## ENTRIES SHOWN
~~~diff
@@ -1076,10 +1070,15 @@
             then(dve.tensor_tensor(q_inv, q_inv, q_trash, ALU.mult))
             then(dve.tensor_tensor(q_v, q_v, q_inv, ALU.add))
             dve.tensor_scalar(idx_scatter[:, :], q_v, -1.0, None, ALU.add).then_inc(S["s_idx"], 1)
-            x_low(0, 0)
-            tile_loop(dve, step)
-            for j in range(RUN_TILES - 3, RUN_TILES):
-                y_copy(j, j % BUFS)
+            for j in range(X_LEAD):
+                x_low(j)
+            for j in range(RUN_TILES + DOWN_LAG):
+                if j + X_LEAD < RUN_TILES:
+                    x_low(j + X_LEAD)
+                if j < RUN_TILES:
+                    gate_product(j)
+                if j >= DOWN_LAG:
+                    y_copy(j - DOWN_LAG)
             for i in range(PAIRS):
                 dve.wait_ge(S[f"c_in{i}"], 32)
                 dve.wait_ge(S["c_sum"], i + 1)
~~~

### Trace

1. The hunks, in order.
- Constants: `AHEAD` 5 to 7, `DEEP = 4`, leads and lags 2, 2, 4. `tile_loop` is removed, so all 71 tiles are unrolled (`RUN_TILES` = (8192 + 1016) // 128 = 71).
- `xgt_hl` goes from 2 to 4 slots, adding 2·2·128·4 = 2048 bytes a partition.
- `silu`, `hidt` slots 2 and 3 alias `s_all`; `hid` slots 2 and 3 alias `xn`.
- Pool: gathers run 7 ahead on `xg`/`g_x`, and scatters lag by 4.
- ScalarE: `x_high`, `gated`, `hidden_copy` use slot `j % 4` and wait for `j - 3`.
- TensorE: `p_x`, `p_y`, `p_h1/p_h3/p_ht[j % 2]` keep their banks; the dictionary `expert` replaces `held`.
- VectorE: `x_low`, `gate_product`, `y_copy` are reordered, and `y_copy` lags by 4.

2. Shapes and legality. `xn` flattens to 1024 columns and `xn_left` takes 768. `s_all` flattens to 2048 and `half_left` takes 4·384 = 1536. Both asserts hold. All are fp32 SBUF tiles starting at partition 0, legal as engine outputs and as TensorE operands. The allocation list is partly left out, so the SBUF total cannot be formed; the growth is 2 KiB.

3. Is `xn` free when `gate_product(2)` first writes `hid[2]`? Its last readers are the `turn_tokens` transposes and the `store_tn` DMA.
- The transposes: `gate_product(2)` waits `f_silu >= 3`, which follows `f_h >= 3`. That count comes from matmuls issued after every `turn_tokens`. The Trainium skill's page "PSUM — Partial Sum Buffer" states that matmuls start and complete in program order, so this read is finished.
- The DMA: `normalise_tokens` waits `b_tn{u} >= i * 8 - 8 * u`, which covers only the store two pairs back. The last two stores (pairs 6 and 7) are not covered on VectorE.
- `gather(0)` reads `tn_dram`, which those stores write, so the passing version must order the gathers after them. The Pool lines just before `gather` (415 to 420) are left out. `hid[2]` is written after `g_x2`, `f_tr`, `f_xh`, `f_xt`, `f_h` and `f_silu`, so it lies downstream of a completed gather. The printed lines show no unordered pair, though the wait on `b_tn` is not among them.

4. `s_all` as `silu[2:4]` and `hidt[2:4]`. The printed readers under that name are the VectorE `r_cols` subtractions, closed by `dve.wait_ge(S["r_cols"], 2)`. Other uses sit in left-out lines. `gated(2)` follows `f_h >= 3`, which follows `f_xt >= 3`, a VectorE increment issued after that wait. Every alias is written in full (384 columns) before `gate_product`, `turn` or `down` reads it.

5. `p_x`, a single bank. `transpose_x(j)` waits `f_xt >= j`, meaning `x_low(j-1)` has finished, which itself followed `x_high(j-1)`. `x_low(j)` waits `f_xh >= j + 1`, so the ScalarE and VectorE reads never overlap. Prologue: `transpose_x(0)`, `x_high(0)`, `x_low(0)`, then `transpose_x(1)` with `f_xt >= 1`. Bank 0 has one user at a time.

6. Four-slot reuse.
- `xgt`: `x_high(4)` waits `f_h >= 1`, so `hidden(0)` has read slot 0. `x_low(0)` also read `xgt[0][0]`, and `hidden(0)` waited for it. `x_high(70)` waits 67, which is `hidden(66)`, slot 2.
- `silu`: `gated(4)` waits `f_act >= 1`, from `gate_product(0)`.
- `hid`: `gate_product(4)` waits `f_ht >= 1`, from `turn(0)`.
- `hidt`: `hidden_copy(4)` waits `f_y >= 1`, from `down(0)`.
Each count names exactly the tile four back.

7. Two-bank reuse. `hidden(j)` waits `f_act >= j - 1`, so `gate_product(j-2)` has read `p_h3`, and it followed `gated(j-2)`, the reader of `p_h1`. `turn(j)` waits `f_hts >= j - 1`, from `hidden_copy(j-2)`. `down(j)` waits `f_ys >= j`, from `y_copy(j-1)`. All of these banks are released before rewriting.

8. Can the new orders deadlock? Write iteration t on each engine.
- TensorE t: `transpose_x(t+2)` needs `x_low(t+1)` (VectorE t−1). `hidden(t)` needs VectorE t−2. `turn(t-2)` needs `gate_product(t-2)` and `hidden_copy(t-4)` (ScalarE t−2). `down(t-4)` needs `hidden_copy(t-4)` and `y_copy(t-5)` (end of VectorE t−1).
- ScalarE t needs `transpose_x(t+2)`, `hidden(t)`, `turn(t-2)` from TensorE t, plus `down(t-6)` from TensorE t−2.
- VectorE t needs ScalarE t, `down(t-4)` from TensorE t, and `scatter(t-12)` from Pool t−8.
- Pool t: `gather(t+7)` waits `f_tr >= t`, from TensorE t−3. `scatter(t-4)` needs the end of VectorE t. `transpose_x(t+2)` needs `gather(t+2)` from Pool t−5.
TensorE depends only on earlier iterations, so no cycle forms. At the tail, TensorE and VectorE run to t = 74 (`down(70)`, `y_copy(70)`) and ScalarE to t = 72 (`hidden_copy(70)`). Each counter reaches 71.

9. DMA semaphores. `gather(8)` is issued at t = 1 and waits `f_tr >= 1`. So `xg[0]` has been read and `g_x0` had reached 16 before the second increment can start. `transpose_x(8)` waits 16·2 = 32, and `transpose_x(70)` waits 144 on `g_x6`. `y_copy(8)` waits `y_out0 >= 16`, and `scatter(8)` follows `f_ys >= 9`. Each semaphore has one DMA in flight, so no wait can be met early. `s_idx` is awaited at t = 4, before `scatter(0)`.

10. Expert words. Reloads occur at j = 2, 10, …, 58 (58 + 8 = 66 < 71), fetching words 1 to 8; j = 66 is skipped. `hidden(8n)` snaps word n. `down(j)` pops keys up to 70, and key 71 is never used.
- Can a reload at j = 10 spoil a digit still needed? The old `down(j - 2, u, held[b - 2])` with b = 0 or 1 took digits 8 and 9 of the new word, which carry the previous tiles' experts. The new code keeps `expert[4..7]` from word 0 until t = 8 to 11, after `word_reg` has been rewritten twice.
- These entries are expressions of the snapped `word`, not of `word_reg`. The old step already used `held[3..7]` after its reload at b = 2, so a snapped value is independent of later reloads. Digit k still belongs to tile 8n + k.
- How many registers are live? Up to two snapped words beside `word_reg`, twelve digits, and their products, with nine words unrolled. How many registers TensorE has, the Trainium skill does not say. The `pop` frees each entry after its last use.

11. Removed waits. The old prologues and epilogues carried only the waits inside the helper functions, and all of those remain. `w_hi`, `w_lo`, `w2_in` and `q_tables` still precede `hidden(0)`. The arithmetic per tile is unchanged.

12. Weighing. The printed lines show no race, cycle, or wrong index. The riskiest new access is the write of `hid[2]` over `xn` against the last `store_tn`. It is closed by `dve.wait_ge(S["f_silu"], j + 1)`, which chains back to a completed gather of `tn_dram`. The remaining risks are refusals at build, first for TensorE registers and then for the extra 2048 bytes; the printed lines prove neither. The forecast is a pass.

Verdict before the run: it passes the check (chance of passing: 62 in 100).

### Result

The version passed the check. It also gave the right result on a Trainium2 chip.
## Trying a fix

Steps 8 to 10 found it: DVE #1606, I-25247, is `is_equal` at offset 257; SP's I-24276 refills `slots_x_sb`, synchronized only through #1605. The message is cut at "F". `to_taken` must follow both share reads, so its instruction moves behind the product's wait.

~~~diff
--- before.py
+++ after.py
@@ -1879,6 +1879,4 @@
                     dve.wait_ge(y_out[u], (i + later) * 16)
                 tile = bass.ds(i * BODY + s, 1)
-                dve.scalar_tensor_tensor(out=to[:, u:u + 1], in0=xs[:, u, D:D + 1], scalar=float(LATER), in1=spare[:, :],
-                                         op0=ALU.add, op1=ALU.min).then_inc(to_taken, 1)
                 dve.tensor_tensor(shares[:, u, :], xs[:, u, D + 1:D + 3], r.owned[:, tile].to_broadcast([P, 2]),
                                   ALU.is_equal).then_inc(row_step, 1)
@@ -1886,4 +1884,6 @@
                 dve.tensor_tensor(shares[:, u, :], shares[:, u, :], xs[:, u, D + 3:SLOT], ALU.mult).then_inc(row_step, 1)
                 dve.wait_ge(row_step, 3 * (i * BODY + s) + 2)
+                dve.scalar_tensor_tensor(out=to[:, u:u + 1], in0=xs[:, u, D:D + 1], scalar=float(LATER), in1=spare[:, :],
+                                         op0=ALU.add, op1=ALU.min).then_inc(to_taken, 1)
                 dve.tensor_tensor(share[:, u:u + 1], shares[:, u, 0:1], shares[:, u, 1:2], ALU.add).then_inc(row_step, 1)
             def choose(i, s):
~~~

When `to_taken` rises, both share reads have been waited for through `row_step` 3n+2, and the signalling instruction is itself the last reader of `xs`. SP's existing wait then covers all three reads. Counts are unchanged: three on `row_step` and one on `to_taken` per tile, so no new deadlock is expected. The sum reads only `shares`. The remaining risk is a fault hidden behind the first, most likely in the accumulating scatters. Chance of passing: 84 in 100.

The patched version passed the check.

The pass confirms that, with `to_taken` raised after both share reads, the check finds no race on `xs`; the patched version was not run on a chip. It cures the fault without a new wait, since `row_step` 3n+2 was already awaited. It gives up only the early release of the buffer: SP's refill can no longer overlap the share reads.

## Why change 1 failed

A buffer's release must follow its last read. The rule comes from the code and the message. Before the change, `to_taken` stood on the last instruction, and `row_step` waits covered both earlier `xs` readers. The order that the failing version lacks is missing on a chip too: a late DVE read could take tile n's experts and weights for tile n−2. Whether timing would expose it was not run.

## EXERCISE DESCRIPTION
Set down precisely the lines above between the line holding "9. DMA semaphores." and the line holding "- How many registers", inclusive, and nothing beyond them.

## WRITTEN RESPONSE
9. DMA semaphores. `gather(8)` is issued at t = 1 and waits `f_tr >= 1`. So `xg[0]` has been read and `g_x0` had reached 16 before the second increment can start. `transpose_x(8)` waits 16·2 = 32, and `transpose_x(70)` waits 144 on `g_x6`. `y_copy(8)` waits `y_out0 >= 16`, and `scatter(8)` follows `f_ys >= 9`. Each semaphore has one DMA in flight, so no wait can be met early. `s_idx` is awaited at t = 4, before `scatter(0)`.

10. Expert words. Reloads occur at j = 2, 10, …, 58 (58 + 8 = 66 < 71), fetching words 1 to 8; j = 66 is skipped. `hidden(8n)` snaps word n. `down(j)` pops keys up to 70, and key 71 is never used.
- Can a reload at j = 10 spoil a digit still needed? The old `down(j - 2, u, held[b - 2])` with b = 0 or 1 took digits 8 and 9 of the new word, which carry the previous tiles' experts. The new code keeps `expert[4..7]` from word 0 until t = 8 to 11, after `word_reg` has been rewritten twice.
- These entries are expressions of the snapped `word`, not of `word_reg`. The old step already used `held[3..7]` after its reload at b = 2, so a snapped value is independent of later reloads. Digit k still belongs to tile 8n + k.
- How many registers are live? Up to two snapped words beside `word_reg`, twelve digits, and their products, with nine words unrolled. How many registers TensorE has, the Trainium skill does not say. The `pop` frees each entry after its last use.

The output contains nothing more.